Gone Coastal

Monday, January 26, 2009

around the next bend

I should really learn to keep my mouth shut sometimes. In a previous post, I took you all on a ride with a roller coaster metaphor. I talked about what might come next, around that next bend. I left the door wide open with "something crazy and unexpected."
I definitely didn't expect what came Saturday morning. The Bear was working for the morning, and I was wandering through a typical morning with the kids, with wake ups, changes and food. Weighing out the options for what to do with the day, store run, library or pool. At some point, I recognized a slight feeling of uneasiness, not entirely unfamiliar on days when I know I've got the kids for the full day. Generally, this feeling translates to a little less patience with any testing by the kids, but the kids were pretty content.
But, that morning, the uneasiness took on a life of its own. I felt it building up, and I decided it would be a good time to take the kids and dogs for a walk. But long before it got there, it escalated to something I've never experienced. An anxiety attack. Crazy and unexpected. I didn't know what was happening or how far this might go. I was terrified that I couldn't do anything for the kids if they needed me. It was everything I could do to keep breathing. I called my two childcare options, but nobody answered. I called the Bear to let him know. And with much struggle, I got the kids haphazardly bundled into the stroller and we were out of the house.
The attack, which lasted probably 45 minutes, had started to subside a bit by the time I got out the door, and tapered off as I pushed around the block a few times, checking known neighbours' windows for signs of someone who'd be up and able to help. When I got back, I tried my daycare backup again, and she was home, so I went there with the kids, stayed for awhile until the Bear was home, and then left the kids with her for most of the day.
In talking with a few people, I've learned that mine was probably only a moderate attack, but it was quite terrifying enough. Seriously, it ranked up there with being screamed at by the angry schizophrenic with a roofing hatchet in hand.
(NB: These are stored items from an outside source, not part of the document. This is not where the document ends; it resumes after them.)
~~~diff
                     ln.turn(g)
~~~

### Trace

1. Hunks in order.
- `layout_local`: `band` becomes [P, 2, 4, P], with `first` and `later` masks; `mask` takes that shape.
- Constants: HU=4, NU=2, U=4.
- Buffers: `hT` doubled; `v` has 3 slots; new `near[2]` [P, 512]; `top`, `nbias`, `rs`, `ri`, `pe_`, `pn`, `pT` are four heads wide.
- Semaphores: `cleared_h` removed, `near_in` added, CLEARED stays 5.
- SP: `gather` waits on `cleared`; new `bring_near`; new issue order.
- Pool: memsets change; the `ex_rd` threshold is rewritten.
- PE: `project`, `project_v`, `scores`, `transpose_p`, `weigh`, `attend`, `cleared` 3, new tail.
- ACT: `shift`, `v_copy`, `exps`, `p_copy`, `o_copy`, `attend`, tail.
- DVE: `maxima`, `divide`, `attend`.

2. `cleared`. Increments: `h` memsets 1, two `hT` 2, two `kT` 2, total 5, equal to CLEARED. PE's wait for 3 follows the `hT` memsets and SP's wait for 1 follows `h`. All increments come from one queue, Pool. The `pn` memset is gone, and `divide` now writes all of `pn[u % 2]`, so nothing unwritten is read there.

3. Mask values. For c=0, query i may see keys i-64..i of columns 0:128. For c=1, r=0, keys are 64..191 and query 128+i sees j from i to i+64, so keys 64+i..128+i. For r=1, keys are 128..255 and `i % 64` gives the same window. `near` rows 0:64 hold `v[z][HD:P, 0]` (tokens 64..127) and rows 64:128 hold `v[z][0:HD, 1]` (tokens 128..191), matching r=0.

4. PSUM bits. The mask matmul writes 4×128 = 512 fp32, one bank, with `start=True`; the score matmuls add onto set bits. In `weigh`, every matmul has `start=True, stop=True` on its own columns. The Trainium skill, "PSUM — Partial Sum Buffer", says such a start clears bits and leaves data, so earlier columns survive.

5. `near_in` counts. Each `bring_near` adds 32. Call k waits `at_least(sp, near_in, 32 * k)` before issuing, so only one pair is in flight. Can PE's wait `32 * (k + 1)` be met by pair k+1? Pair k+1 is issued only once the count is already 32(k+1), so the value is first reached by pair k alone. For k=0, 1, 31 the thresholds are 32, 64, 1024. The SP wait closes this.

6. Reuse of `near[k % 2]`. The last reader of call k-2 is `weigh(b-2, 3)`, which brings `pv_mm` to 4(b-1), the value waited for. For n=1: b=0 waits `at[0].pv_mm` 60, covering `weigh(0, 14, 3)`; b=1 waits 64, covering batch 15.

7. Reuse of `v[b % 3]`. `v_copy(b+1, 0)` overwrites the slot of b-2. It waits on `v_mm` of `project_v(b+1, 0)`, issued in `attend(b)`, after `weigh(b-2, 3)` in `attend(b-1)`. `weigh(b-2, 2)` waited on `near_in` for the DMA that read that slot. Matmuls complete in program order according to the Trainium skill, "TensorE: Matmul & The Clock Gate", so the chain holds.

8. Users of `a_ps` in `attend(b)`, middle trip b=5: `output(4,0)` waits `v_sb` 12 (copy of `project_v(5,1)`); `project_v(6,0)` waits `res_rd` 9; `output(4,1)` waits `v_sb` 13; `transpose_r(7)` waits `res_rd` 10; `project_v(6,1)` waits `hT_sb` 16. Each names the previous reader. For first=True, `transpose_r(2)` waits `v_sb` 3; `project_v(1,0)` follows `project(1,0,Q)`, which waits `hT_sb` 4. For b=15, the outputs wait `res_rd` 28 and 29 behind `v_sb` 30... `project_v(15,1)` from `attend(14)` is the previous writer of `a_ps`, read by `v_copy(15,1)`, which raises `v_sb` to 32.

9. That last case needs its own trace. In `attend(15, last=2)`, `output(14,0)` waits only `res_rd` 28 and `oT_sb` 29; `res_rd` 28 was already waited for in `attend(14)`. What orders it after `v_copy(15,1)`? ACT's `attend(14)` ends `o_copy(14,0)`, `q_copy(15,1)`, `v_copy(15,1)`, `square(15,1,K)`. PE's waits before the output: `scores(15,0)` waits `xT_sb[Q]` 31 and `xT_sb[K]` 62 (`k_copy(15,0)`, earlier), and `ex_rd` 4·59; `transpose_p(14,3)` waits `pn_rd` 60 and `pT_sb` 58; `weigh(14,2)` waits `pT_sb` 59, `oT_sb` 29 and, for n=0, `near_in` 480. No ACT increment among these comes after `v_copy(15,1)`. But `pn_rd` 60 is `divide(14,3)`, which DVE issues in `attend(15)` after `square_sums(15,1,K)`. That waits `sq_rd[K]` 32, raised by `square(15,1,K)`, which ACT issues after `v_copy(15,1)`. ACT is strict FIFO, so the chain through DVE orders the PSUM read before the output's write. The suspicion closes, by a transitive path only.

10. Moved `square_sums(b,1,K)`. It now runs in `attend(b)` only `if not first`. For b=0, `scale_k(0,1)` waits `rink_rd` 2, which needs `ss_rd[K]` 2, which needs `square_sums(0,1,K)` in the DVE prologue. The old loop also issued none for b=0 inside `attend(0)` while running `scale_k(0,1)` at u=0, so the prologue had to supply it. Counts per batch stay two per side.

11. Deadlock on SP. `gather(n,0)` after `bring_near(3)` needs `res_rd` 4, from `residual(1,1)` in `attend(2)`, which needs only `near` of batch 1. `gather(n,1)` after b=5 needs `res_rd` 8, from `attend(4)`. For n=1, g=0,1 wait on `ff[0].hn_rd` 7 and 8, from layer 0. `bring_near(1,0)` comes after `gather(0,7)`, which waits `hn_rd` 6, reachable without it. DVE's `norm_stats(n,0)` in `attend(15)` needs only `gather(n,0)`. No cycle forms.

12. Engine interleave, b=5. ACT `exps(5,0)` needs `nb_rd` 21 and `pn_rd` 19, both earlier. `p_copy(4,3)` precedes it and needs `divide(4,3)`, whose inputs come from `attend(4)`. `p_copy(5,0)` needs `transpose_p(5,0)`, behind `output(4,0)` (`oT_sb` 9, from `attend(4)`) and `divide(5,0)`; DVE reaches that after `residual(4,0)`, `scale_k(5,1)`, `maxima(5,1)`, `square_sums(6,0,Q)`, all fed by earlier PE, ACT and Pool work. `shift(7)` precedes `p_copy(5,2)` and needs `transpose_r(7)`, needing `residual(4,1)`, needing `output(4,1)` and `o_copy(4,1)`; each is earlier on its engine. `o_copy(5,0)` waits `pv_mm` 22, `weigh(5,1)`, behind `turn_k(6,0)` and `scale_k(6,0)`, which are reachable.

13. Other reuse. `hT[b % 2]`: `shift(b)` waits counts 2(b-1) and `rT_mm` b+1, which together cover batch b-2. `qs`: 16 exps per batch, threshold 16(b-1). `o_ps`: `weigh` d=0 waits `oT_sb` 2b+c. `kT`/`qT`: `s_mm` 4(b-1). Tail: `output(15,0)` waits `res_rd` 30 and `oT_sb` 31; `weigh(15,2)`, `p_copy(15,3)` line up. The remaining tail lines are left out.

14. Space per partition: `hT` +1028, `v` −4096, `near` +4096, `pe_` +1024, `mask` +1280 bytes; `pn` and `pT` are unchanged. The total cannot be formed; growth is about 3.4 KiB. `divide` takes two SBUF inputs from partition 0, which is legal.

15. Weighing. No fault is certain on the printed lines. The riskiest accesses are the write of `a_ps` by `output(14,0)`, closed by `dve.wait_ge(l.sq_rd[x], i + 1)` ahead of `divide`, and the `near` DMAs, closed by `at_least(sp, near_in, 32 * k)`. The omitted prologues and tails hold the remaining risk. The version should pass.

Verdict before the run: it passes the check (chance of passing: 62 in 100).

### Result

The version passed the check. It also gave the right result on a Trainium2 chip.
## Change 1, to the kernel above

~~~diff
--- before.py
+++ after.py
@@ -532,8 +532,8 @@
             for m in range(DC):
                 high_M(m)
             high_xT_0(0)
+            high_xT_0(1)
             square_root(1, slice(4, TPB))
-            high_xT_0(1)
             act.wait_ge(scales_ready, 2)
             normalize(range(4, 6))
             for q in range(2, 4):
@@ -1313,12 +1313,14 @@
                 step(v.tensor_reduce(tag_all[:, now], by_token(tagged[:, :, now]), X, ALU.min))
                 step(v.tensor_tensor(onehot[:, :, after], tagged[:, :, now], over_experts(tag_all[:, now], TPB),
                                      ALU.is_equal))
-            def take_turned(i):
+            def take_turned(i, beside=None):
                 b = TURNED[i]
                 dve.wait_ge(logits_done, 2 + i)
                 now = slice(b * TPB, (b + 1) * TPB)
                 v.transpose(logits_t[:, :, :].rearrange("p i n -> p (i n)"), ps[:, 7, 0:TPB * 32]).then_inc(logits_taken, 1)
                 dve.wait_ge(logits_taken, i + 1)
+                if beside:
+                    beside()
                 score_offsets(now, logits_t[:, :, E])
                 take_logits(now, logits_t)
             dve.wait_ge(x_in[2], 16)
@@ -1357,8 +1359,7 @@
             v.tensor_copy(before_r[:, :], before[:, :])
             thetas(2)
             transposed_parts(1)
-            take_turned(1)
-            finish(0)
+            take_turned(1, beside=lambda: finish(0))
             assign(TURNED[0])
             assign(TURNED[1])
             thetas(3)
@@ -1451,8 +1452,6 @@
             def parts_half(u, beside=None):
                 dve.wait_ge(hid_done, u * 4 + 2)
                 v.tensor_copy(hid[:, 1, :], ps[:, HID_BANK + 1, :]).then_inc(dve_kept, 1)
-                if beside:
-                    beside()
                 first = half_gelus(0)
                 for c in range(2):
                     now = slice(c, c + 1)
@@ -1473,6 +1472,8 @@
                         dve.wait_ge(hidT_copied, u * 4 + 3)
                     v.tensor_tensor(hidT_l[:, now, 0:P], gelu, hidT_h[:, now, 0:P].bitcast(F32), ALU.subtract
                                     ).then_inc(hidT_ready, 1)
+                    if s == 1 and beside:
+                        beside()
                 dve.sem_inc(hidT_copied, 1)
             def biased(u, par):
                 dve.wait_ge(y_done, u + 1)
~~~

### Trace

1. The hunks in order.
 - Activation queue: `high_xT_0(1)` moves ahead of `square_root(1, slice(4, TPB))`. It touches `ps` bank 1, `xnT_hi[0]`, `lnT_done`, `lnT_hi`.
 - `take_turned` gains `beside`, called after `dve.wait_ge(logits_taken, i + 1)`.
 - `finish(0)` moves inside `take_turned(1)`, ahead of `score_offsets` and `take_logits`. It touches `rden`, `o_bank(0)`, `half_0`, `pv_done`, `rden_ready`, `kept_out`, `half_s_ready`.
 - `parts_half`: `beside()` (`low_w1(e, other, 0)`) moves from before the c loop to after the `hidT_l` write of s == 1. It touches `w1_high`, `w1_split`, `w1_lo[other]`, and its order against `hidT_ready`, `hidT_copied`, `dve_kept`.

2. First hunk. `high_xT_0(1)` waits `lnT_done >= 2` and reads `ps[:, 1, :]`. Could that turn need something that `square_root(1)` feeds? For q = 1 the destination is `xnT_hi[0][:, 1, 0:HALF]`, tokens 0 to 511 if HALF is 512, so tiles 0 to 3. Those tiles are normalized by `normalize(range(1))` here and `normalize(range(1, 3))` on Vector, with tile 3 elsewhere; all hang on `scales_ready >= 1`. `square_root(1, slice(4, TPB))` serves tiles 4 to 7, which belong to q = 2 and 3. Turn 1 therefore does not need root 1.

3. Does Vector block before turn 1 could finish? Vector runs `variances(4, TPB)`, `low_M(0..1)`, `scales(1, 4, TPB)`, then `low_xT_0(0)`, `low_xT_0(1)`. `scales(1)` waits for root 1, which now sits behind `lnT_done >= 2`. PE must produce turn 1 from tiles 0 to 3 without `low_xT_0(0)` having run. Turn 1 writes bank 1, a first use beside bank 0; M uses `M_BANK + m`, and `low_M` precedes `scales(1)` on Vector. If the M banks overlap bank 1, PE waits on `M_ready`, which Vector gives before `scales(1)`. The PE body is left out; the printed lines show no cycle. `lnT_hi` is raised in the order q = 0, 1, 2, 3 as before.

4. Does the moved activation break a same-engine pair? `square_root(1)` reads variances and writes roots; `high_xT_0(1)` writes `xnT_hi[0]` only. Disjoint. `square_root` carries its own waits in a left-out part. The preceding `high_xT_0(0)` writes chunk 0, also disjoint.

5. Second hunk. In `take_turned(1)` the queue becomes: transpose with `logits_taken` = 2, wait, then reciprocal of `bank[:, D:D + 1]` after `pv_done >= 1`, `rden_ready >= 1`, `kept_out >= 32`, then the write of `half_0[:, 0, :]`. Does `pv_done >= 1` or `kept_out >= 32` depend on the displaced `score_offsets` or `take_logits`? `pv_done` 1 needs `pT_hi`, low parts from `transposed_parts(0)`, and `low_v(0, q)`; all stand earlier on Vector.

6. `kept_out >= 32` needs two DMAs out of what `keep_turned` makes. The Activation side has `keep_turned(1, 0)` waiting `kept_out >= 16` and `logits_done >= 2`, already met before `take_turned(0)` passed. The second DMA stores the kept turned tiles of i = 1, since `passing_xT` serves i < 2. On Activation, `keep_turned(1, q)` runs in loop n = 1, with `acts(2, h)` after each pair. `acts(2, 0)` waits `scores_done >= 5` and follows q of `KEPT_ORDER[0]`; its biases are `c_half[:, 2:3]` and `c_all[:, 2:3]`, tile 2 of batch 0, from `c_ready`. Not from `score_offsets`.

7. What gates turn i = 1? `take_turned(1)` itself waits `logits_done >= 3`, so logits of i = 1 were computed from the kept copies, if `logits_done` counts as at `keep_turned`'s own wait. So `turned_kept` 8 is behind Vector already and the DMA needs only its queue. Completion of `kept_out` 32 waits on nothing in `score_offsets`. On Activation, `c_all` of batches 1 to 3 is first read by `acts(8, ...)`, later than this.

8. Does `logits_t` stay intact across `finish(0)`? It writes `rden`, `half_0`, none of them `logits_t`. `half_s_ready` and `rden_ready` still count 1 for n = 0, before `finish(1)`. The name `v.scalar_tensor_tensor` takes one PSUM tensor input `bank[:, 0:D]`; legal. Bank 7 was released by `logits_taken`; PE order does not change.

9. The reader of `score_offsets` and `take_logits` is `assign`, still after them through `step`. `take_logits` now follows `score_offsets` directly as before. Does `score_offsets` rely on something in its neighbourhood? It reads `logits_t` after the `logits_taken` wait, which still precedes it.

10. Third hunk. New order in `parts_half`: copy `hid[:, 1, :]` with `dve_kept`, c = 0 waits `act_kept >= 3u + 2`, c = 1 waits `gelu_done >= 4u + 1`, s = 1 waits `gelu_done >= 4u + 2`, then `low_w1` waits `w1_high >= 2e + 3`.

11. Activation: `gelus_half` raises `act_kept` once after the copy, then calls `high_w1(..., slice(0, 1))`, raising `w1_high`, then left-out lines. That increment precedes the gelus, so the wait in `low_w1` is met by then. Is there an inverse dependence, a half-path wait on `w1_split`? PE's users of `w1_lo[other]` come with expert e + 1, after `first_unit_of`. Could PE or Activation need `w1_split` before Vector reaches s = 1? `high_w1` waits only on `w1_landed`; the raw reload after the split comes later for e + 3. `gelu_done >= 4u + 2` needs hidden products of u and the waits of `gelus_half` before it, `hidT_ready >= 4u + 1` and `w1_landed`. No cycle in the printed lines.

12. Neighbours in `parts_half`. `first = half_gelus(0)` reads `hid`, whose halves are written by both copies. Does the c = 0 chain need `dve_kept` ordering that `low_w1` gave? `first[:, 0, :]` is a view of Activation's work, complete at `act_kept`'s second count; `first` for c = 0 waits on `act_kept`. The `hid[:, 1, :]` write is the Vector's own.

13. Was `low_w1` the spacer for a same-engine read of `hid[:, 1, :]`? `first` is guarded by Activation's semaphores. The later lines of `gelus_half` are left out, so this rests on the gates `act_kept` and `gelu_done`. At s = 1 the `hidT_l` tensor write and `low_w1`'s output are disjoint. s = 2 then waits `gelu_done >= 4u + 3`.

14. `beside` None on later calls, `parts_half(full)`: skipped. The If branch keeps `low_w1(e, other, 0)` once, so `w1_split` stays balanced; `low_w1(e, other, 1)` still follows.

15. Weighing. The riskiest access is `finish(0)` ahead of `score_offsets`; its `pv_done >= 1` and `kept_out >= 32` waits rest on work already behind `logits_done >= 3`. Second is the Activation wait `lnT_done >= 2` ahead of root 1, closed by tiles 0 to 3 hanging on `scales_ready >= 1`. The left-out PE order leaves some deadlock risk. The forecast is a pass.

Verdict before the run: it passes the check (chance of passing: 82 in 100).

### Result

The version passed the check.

When I came home Saturday, one of my urges was to blog it all, raw and real, as soon as possible, as it was such a strange, but internal, experience that I was afraid that if I didn't put it out there it would fade and I would be questioning if it really happened. I wasn't too far off, as within a few hours, my recollection was vague and fuzzy. But it did happen. And I'm looking into what I can do to reduce the odds of it happening again, as well as preparing myself to better deal with it if and when it does.
The kids are sick, and home with me again today, but I know if anything should come up today, daycare is just down the street. Writing about this has made me a little jumpy, but I needed to do it. I'm going to sign off now, and have some juice and a few deep breaths before I check on the kids again.